Non-evaporable getter (NEG). A getter alloy (St101 Zr-Al, St707 Zr-V-Fe) or thin film (TiZrV) activated by bakeout, pumping at the surface. Widely used in accelerators as a chamber coating.
- Ultimate below 1e-12 mbar. Low 1e-14 Torr reached at CERN with NEG, TSP and ion pump combined. [A] Benvenuti et al., Vacuum (ScienceDirect), https://www.sciencedirect.com/science/article/abs/pii/0042207X9390084N
- Activation: St101 (Zr-Al) at ~700-740°C; St707 (Zr-V-Fe) below 450°C during bakeout; TiZrV thin-film coating activated at 180°C for 24 h, compatible with aluminium chambers. [A] Benvenuti, CERN; [B] SAES Getters, NEG activation data.
- Chemisorbs CO, CO2, H2O, N2, O2. O2 chemisorption is irreversible. H2 is reversible: it dissociates and diffuses into the bulk of the getter, and can be released by heating. Does not sorb Ar, He, Kr, Xe. [A] USPAS, NEG session; [B] SAES.

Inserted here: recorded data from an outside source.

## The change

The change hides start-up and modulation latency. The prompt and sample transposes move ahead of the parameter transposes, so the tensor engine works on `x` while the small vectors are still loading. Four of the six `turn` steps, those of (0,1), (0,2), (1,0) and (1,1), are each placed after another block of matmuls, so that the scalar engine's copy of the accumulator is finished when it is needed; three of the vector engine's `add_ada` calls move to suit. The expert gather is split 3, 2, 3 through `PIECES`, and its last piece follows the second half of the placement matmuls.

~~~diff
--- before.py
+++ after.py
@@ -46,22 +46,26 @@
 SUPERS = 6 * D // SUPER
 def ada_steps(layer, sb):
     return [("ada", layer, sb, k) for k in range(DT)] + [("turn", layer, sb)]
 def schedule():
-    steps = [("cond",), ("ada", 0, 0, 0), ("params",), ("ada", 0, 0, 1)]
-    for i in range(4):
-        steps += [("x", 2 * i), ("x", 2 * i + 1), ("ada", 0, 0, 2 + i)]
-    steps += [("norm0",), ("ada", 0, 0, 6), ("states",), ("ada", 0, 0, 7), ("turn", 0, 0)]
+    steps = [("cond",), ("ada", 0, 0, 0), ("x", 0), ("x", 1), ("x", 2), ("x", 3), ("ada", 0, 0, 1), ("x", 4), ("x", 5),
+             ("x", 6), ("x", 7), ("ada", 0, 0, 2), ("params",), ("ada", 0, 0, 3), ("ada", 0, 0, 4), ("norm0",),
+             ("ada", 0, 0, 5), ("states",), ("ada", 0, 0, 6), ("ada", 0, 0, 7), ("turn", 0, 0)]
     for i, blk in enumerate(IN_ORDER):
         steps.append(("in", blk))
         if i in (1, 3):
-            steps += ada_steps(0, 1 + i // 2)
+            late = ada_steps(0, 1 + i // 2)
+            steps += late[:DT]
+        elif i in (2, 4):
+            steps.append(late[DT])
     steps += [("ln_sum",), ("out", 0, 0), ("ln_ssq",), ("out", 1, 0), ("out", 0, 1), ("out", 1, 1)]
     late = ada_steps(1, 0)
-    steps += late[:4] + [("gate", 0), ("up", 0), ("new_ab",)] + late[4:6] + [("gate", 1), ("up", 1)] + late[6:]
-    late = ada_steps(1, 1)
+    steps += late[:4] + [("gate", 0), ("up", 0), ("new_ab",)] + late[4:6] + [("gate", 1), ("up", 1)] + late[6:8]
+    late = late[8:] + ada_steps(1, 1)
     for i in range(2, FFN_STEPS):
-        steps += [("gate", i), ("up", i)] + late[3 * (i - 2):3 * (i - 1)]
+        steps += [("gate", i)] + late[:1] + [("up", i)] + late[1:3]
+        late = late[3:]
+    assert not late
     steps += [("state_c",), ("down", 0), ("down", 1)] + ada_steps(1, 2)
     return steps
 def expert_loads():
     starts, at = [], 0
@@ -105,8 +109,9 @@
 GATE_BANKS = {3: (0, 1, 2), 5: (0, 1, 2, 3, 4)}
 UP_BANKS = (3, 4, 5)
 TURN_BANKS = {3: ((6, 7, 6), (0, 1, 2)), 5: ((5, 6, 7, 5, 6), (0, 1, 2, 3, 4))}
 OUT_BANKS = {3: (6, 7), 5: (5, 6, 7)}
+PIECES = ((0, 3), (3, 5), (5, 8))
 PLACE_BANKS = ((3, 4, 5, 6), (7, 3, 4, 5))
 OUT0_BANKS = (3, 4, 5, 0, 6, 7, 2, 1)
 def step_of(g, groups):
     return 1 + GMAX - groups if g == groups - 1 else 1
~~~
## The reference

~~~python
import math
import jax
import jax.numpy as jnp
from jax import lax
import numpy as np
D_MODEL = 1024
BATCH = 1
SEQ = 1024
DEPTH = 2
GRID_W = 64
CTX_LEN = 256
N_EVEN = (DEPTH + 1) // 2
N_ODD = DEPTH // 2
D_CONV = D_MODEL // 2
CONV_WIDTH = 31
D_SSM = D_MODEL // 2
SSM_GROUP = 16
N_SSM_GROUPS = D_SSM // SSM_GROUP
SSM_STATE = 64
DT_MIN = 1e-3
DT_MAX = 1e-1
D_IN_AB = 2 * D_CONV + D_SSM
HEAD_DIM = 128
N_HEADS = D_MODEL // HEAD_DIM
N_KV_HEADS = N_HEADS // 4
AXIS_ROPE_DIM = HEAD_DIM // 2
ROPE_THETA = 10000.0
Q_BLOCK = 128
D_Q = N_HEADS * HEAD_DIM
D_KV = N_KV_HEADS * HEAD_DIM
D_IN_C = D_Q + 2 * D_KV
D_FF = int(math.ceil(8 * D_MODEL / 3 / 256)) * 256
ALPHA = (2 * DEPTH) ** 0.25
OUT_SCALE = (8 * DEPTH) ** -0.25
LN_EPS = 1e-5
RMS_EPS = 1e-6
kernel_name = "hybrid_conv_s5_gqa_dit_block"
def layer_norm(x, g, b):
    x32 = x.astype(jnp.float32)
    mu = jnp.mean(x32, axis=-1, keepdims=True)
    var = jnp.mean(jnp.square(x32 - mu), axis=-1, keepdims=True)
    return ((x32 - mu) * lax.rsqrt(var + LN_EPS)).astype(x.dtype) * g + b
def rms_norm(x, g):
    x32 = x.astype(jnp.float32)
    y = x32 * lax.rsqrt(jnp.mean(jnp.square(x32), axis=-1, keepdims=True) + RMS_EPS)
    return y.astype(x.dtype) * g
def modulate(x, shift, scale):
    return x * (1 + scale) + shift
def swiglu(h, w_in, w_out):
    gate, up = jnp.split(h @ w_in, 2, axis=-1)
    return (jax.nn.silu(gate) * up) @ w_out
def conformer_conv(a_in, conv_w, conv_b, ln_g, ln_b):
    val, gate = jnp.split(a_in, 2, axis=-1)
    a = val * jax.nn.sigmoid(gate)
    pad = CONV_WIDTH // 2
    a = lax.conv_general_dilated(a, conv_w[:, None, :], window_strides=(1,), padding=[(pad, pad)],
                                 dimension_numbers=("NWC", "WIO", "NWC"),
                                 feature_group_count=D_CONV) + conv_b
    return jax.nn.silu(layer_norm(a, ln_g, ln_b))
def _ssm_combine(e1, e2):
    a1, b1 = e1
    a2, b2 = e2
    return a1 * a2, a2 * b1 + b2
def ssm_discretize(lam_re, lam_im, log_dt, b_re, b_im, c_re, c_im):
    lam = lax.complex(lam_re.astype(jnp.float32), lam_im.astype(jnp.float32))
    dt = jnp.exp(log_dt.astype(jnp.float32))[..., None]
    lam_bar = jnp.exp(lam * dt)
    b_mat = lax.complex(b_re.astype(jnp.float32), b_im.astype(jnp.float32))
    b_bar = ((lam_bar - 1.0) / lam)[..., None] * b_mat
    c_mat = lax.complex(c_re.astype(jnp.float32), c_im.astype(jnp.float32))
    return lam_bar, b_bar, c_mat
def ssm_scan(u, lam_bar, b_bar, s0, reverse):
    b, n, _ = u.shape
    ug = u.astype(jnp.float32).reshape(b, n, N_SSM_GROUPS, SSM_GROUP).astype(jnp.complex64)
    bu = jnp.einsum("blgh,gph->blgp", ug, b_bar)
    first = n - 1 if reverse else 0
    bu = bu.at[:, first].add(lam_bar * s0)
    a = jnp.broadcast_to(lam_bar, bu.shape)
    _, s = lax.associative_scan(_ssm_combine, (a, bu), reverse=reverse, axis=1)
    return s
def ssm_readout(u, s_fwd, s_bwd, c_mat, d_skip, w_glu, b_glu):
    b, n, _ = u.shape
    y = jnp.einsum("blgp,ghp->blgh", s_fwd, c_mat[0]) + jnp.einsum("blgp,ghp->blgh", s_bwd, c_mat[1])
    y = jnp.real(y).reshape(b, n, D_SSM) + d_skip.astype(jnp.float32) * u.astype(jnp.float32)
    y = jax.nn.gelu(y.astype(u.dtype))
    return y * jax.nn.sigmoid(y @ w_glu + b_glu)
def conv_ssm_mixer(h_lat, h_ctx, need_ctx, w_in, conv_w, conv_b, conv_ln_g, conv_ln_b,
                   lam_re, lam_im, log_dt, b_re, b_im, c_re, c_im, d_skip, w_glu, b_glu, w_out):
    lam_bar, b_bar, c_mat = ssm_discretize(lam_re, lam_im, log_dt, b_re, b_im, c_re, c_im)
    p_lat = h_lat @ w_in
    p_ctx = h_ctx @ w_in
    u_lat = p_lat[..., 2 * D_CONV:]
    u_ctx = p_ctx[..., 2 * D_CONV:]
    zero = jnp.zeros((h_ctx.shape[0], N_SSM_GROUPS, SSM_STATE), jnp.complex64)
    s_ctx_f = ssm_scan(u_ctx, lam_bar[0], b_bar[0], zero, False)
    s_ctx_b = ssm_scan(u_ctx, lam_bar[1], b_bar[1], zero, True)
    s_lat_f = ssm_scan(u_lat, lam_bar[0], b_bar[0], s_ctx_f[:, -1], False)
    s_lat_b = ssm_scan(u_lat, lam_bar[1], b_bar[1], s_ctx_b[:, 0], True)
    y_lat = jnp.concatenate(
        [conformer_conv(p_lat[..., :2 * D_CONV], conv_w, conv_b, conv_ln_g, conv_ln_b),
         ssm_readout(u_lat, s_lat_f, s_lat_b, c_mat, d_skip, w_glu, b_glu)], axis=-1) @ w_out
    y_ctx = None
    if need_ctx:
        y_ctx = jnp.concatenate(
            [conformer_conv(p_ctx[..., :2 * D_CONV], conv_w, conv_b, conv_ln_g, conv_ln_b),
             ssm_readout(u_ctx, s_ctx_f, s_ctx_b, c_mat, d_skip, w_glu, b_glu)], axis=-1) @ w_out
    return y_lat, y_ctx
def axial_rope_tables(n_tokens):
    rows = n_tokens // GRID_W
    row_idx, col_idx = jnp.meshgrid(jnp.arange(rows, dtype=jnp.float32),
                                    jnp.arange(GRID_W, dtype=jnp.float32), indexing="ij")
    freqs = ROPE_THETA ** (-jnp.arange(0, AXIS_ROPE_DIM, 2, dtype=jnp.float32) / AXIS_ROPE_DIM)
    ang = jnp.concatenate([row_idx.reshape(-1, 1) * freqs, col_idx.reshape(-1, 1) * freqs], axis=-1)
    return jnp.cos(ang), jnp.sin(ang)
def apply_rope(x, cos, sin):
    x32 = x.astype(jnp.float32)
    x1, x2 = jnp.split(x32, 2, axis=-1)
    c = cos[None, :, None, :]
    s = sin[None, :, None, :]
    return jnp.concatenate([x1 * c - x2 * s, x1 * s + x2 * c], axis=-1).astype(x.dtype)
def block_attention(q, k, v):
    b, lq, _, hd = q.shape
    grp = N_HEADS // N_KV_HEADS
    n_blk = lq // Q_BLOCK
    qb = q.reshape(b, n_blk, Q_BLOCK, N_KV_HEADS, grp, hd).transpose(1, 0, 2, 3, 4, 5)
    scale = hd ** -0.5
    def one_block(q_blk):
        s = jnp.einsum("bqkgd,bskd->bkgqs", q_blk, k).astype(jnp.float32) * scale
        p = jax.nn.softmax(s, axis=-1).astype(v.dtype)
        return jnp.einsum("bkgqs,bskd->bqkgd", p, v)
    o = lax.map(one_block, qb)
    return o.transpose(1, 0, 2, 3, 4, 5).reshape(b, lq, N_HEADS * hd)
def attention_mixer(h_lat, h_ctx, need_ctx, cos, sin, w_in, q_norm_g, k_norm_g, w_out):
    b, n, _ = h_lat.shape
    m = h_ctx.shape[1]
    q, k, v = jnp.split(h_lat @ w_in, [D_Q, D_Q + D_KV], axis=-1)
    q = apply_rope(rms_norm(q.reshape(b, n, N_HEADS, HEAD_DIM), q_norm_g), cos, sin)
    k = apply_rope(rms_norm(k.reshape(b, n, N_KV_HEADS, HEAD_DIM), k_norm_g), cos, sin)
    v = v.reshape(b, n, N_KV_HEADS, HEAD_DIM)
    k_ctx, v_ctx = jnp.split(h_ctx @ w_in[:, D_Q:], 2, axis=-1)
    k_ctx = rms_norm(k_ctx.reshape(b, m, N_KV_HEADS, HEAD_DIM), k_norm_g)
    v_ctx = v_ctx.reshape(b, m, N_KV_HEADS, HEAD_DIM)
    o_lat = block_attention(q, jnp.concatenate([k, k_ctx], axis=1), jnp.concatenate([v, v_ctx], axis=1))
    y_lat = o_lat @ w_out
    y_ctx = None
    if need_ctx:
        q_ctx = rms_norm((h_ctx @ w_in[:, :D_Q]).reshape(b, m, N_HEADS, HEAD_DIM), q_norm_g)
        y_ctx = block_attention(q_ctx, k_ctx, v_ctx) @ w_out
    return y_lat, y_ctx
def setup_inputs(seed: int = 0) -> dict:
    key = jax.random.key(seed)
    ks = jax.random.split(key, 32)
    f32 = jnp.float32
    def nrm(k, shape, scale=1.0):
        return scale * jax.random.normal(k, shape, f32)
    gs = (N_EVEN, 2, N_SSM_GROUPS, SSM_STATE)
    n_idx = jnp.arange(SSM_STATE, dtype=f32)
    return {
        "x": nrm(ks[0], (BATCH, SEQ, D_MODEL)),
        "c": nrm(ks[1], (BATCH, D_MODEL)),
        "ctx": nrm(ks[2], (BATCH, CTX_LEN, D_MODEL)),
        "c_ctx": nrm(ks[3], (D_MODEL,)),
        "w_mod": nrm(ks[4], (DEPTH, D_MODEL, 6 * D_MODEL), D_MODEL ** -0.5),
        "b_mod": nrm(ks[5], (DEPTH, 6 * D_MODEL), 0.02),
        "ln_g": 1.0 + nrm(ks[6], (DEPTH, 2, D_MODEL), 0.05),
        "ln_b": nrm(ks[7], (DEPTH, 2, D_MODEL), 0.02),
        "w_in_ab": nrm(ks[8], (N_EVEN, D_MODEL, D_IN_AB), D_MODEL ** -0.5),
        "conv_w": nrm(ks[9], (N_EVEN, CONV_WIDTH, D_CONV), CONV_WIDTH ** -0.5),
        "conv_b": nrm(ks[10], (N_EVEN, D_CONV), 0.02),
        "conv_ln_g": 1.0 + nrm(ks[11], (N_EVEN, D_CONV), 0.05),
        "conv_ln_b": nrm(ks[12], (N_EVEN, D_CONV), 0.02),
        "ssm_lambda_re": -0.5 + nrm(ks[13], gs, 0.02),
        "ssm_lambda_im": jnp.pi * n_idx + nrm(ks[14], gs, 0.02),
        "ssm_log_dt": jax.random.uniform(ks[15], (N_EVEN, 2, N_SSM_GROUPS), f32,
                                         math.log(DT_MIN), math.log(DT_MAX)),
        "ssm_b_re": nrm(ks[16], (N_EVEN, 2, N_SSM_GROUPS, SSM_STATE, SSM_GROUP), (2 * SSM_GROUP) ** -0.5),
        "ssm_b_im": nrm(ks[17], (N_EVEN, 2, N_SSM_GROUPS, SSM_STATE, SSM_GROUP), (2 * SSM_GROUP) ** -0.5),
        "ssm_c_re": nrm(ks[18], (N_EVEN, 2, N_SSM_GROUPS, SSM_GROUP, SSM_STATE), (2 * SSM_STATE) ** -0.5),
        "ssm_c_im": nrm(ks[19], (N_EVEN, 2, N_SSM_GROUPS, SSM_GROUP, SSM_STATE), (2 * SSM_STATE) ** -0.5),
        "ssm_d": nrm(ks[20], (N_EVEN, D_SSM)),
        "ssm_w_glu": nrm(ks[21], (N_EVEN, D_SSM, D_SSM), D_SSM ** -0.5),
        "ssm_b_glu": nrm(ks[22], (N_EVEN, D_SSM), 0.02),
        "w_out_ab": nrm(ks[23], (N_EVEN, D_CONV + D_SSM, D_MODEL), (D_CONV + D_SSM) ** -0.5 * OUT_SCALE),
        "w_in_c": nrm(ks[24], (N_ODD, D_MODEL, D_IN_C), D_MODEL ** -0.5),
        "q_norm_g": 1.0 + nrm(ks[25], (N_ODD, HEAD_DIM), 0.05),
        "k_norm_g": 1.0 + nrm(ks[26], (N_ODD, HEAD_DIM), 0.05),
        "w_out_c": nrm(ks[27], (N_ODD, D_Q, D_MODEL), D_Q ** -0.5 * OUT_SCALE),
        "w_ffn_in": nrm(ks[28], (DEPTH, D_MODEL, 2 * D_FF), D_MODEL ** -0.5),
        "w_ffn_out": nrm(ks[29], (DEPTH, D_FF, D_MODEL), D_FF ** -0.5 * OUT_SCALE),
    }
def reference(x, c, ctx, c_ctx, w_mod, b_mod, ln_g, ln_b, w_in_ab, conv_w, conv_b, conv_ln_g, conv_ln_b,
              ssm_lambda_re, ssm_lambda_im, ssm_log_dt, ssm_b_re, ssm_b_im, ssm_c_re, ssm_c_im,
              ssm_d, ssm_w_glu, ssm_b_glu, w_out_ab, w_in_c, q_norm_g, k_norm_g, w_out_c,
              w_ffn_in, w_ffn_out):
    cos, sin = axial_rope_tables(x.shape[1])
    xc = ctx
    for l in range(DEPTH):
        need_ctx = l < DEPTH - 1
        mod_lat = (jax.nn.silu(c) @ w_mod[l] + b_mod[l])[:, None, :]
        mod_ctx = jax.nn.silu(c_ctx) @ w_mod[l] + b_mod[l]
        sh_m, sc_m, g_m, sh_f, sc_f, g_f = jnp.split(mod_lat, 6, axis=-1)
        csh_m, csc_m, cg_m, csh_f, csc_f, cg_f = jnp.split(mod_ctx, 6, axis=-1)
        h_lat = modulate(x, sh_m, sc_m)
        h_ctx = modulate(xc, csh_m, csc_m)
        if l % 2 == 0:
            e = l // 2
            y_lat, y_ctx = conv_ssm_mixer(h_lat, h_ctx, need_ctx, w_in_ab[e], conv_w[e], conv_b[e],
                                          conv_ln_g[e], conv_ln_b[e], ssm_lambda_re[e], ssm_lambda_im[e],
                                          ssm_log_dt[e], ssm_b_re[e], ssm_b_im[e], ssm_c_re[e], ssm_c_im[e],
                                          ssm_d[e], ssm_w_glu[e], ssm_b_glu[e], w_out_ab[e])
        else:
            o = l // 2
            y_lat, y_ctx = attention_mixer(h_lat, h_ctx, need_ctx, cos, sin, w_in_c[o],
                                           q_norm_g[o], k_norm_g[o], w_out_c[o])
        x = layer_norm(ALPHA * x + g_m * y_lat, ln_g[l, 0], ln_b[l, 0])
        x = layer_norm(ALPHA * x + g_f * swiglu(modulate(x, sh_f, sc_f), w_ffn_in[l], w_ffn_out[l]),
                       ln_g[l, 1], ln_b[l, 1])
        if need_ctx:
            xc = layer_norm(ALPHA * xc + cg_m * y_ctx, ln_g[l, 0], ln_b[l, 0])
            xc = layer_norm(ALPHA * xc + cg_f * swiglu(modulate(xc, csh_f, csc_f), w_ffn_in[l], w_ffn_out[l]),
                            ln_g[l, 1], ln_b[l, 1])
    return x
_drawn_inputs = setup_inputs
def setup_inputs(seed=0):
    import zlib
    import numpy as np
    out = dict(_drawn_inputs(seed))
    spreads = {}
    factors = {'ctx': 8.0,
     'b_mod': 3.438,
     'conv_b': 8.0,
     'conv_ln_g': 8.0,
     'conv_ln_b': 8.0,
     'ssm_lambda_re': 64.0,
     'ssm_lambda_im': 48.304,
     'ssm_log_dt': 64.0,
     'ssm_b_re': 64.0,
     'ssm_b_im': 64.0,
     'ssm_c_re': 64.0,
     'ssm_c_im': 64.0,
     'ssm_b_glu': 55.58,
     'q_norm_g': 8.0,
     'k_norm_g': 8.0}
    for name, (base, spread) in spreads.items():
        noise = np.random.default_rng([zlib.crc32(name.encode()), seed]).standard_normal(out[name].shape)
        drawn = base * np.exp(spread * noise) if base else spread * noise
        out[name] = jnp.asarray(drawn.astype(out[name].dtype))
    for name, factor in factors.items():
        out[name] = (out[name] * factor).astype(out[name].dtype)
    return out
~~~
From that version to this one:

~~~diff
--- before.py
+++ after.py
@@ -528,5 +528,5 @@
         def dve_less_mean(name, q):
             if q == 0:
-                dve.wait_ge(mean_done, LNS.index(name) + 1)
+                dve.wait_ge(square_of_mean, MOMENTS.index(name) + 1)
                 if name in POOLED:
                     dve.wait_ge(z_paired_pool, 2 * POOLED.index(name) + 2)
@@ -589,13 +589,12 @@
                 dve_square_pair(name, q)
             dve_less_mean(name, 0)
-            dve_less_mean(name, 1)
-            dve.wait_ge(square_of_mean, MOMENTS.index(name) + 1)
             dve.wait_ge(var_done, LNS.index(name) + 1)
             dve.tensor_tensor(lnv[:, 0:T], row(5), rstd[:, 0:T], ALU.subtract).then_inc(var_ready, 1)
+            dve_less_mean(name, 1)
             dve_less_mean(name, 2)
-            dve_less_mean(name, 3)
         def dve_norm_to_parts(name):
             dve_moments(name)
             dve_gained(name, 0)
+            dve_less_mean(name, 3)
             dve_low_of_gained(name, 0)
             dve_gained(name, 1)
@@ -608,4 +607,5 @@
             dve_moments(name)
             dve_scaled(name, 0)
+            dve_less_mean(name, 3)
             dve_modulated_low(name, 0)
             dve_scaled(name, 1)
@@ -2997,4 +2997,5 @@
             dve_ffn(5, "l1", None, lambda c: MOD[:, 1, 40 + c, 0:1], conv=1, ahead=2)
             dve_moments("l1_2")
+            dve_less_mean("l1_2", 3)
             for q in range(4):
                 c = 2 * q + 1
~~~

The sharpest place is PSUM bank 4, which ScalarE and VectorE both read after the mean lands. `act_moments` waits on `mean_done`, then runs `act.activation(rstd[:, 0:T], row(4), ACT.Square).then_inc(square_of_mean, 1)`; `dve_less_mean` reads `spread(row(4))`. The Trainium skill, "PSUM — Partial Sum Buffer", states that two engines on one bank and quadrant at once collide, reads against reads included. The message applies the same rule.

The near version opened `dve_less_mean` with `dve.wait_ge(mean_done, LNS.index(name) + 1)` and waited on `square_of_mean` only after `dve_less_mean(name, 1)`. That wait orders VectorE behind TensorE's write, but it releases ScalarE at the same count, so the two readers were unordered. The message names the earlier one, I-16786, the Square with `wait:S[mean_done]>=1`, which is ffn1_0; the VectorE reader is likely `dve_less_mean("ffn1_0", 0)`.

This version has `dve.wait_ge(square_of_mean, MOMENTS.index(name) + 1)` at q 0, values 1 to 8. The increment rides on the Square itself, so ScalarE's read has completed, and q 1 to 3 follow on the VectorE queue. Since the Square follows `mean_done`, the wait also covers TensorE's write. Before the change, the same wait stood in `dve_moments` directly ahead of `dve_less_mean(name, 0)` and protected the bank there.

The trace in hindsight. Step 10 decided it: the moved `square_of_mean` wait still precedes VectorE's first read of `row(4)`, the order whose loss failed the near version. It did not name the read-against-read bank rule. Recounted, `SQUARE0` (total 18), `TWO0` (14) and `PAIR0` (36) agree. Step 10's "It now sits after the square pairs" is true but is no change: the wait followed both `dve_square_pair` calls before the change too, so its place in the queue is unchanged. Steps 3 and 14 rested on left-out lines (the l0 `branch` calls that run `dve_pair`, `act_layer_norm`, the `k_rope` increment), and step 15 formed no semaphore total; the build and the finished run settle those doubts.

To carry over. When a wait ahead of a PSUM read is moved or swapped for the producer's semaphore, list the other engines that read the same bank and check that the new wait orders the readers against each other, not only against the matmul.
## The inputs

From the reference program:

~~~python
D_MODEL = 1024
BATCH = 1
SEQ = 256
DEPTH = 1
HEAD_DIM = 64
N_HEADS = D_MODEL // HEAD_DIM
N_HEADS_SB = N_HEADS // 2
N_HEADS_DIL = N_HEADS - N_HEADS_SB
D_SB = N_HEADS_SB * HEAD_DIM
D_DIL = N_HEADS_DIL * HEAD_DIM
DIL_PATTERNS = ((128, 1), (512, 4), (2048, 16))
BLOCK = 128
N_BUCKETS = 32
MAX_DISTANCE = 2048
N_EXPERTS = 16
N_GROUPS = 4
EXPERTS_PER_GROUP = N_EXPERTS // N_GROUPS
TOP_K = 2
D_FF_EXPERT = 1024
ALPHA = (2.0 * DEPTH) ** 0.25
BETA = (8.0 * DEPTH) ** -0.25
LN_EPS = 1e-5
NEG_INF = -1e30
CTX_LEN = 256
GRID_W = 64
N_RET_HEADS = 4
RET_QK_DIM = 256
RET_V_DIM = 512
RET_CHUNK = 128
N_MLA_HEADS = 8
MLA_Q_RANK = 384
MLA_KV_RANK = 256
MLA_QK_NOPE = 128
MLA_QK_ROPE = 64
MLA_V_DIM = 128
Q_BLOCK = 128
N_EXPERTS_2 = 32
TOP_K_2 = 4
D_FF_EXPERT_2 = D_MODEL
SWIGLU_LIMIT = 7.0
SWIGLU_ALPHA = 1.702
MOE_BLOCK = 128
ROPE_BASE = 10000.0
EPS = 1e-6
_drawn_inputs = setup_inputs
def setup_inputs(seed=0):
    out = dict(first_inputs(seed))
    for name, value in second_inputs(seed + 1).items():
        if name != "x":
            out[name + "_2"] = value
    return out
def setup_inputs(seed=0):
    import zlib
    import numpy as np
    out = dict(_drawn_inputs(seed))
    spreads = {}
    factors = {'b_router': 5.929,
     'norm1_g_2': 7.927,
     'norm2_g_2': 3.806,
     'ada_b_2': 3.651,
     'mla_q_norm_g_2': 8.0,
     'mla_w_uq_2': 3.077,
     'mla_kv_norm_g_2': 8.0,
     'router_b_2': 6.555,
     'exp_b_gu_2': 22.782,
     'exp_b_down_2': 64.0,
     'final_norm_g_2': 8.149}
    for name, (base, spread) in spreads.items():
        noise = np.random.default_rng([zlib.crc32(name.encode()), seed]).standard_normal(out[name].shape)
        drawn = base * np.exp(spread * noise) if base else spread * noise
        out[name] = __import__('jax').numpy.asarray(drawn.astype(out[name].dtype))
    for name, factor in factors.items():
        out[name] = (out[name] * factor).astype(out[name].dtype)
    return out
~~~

- Always paired with an ion pump (neither TSP nor NEG pumps noble gases or methane).
Method note
Every figure is rated A/B/C. The ion pump rests largely on primary sources (CERN, arXiv, the CERN Accelerator School via Agilent). Cryopump round figures come from trade pages and are flagged as typical. No internal lab data is used.